> On 14.10.2013, at 11:18, "Thierry Carrez" <thie...@openstack.org> wrote:
> 
> Joe Gordon wrote:
>> [...]
>> This sounds like a very myopic solution to the issue you originally
>> raised, and I don't think it will solve the underlying issues.
>> 
>> Taking a step back, you originally raised a concern about how we
>> prioritize reviews with the havana-rc-potential tag.
>> [...]
> 
> I'm with Joe here. Additionally, I don't see how the proposed solution
> would solve anything for the original issue.
> 
> You propose letting a subteam approve incremental patches in a specific
> branch, and propose a big blob every milestone to merge in Nova proper,
> so that the result can be considered golden and maintained by the Nova
> team. So nova-core would still have to review it, since they put their
> name on it. I don't see how reviewing the big blob is a lot easier than
> reviewing incremental patches. Doing it under the time pressure of the
> upcoming milestone won't drive better results.
> 
I already replied on this in the following emails, it was a proposal based on 
all the feedbacks to try to find a common ground, surely not the best option.

> Furthermore, the issue you raised was with havana release candidates,
> for which we'd definitely not take the "big blob" approach anyway, and
> go incremental all the way.
> 
Ditto

> 
> The subsystem mechanism works for the Linux kernel due to a trust model.
> Linus doesn't review all patches coming from a subsystem maintainer, he
> developed a trust in the work coming from that person over the years.
> 
That's the only way to go IMO as the project gets bigger.

> The equivalent in the OpenStack world would be to demonstrate that you
> understand enough of the rest of the Nova code to avoid breaking it (and
> to follow new conventions and features added there). This is done by
> participating to reviews on the rest of the code. Then your +1s can be
> considered as +2s, since you're the domain expert and you are trusted to
> know enough of the rest of the code. That model works quite well with
> oslo-incubator, without needing a separate branch for every incubated API.
> 

How should a driver "break Nova"? It's 100% decoupled. The only contact area is 
the driver interface that we simply consume, without changing it.

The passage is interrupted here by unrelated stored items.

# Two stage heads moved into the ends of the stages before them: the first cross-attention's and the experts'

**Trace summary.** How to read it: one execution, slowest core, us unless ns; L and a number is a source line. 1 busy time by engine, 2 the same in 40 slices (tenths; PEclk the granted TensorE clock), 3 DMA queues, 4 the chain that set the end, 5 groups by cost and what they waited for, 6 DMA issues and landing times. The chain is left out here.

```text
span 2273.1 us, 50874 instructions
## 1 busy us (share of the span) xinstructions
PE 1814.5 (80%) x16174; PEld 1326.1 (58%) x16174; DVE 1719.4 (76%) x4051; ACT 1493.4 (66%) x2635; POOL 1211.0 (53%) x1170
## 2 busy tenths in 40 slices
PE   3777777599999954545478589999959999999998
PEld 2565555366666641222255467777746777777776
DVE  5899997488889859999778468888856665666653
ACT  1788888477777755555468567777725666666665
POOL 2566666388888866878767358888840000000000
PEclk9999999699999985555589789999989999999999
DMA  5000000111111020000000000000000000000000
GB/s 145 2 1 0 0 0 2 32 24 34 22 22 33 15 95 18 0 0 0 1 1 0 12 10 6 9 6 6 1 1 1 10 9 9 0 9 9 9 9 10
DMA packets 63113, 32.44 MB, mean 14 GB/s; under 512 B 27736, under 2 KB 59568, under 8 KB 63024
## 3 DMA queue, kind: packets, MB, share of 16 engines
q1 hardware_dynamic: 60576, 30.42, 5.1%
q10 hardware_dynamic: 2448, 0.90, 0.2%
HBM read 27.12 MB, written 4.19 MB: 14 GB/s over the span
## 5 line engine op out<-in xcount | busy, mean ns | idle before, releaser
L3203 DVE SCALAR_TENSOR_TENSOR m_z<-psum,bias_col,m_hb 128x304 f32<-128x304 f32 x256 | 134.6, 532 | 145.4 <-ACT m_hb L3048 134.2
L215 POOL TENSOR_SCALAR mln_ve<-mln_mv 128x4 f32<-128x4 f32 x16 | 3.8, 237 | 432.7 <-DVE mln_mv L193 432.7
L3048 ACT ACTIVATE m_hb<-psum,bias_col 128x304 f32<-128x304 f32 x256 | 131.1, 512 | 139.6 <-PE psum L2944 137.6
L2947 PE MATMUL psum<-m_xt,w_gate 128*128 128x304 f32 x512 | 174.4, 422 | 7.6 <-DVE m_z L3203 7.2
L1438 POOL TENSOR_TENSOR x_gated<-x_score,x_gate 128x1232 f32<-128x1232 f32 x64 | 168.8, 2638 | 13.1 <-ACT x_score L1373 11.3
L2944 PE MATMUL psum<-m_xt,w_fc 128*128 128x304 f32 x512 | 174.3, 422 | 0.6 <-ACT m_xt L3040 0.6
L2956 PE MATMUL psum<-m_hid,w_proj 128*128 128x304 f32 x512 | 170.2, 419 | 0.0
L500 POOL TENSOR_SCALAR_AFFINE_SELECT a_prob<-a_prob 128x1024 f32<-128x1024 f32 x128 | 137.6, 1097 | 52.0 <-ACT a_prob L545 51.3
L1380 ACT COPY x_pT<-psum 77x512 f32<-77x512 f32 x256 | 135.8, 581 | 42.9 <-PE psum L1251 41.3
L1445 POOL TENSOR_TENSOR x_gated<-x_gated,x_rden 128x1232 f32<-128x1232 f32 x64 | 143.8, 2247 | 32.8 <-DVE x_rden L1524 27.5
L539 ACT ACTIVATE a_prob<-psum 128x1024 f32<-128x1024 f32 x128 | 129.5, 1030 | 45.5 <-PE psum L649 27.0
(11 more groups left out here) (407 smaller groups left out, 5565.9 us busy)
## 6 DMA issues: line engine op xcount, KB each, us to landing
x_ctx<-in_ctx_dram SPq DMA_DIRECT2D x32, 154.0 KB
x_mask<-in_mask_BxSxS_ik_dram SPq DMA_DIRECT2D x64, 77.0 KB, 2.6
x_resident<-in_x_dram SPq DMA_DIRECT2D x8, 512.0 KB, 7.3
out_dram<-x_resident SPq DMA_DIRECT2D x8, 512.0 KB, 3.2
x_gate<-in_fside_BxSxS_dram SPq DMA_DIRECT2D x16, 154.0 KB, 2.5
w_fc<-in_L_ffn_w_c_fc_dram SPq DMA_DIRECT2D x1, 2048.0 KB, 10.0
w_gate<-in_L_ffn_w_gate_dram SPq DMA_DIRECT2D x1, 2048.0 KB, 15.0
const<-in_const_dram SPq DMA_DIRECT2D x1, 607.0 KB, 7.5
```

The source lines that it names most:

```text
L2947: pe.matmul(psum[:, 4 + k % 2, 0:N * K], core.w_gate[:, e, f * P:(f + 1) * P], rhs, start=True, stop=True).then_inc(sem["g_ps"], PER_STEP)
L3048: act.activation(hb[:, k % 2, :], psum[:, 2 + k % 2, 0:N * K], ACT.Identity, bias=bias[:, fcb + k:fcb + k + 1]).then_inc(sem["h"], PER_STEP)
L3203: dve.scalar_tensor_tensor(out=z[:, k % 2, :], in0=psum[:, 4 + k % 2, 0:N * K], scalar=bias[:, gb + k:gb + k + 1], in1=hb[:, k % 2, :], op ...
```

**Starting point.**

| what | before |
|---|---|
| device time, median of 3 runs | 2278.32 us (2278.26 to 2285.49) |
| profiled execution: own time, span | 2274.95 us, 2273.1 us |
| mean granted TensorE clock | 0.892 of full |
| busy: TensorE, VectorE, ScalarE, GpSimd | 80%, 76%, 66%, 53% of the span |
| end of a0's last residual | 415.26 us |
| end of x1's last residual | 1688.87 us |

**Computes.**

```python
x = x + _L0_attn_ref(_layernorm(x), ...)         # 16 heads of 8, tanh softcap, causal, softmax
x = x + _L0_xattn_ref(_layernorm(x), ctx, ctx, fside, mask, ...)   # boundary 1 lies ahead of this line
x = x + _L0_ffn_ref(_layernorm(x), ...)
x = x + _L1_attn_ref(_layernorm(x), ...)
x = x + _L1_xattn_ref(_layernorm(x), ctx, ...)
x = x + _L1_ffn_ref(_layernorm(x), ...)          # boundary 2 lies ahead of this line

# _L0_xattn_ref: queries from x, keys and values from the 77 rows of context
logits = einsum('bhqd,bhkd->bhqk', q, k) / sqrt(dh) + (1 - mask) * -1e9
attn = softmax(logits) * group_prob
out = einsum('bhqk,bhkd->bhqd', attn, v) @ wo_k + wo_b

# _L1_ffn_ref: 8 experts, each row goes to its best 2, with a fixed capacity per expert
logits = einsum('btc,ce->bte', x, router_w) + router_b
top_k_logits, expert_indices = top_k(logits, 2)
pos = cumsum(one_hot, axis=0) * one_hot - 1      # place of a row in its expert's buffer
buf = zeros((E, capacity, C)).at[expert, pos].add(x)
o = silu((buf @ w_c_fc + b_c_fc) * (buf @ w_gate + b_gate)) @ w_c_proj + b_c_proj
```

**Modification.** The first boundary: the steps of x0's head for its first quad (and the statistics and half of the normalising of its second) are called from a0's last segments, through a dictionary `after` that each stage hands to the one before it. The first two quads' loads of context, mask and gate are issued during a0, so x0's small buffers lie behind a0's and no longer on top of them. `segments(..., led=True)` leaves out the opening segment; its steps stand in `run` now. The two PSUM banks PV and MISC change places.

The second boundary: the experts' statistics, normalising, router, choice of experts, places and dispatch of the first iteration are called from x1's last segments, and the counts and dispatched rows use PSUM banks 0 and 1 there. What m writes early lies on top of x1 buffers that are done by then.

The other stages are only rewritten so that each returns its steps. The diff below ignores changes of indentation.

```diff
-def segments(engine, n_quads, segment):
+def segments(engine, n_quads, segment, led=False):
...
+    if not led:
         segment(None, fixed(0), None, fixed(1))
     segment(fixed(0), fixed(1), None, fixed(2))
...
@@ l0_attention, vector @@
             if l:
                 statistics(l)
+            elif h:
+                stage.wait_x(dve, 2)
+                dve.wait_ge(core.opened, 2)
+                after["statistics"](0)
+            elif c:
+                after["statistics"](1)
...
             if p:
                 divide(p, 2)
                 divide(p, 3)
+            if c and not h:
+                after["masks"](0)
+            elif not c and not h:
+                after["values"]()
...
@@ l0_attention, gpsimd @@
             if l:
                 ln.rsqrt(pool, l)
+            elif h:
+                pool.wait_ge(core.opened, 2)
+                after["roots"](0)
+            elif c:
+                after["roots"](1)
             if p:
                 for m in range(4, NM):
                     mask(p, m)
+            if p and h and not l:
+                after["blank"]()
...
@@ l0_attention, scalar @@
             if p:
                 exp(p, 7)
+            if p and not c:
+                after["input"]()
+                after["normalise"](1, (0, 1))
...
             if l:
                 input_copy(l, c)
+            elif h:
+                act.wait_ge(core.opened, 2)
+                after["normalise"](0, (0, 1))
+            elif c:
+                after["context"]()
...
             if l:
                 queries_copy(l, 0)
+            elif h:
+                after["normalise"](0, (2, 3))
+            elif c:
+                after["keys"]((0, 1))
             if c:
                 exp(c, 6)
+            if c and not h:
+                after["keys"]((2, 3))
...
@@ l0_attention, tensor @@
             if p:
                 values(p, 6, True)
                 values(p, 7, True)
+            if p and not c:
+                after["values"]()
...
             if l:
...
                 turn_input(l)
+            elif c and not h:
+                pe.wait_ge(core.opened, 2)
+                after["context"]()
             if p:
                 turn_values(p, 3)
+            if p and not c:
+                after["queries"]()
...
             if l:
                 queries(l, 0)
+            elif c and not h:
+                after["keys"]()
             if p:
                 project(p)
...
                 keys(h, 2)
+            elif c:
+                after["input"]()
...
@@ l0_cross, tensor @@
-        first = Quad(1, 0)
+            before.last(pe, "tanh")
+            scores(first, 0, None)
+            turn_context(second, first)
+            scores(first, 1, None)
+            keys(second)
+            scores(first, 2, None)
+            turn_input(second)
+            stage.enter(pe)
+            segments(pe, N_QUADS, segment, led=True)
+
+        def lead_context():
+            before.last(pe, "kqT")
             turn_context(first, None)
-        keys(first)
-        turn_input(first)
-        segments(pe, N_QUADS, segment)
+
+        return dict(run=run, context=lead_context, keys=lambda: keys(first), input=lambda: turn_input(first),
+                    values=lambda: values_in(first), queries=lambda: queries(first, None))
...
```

In the very rare cases in which we propose changes to Nova code (only the RDP 
patch so far in 3 releases) that'd be of course part of the Nova project, not 
the driver.

Oslo-incubator is definitely not a good example here as its code gets consumed 
by the other projects.

A separate project would give no concerns on breaking anything, only users of 
that specific driver would install it, e.g.:

pip install nova-driver-hyperv

For the moment, our Windows code is included in every Linux release with 
OpenStack (Ubuntu, RH/CentOS+RDO, etc). I find it quite funny to be honest.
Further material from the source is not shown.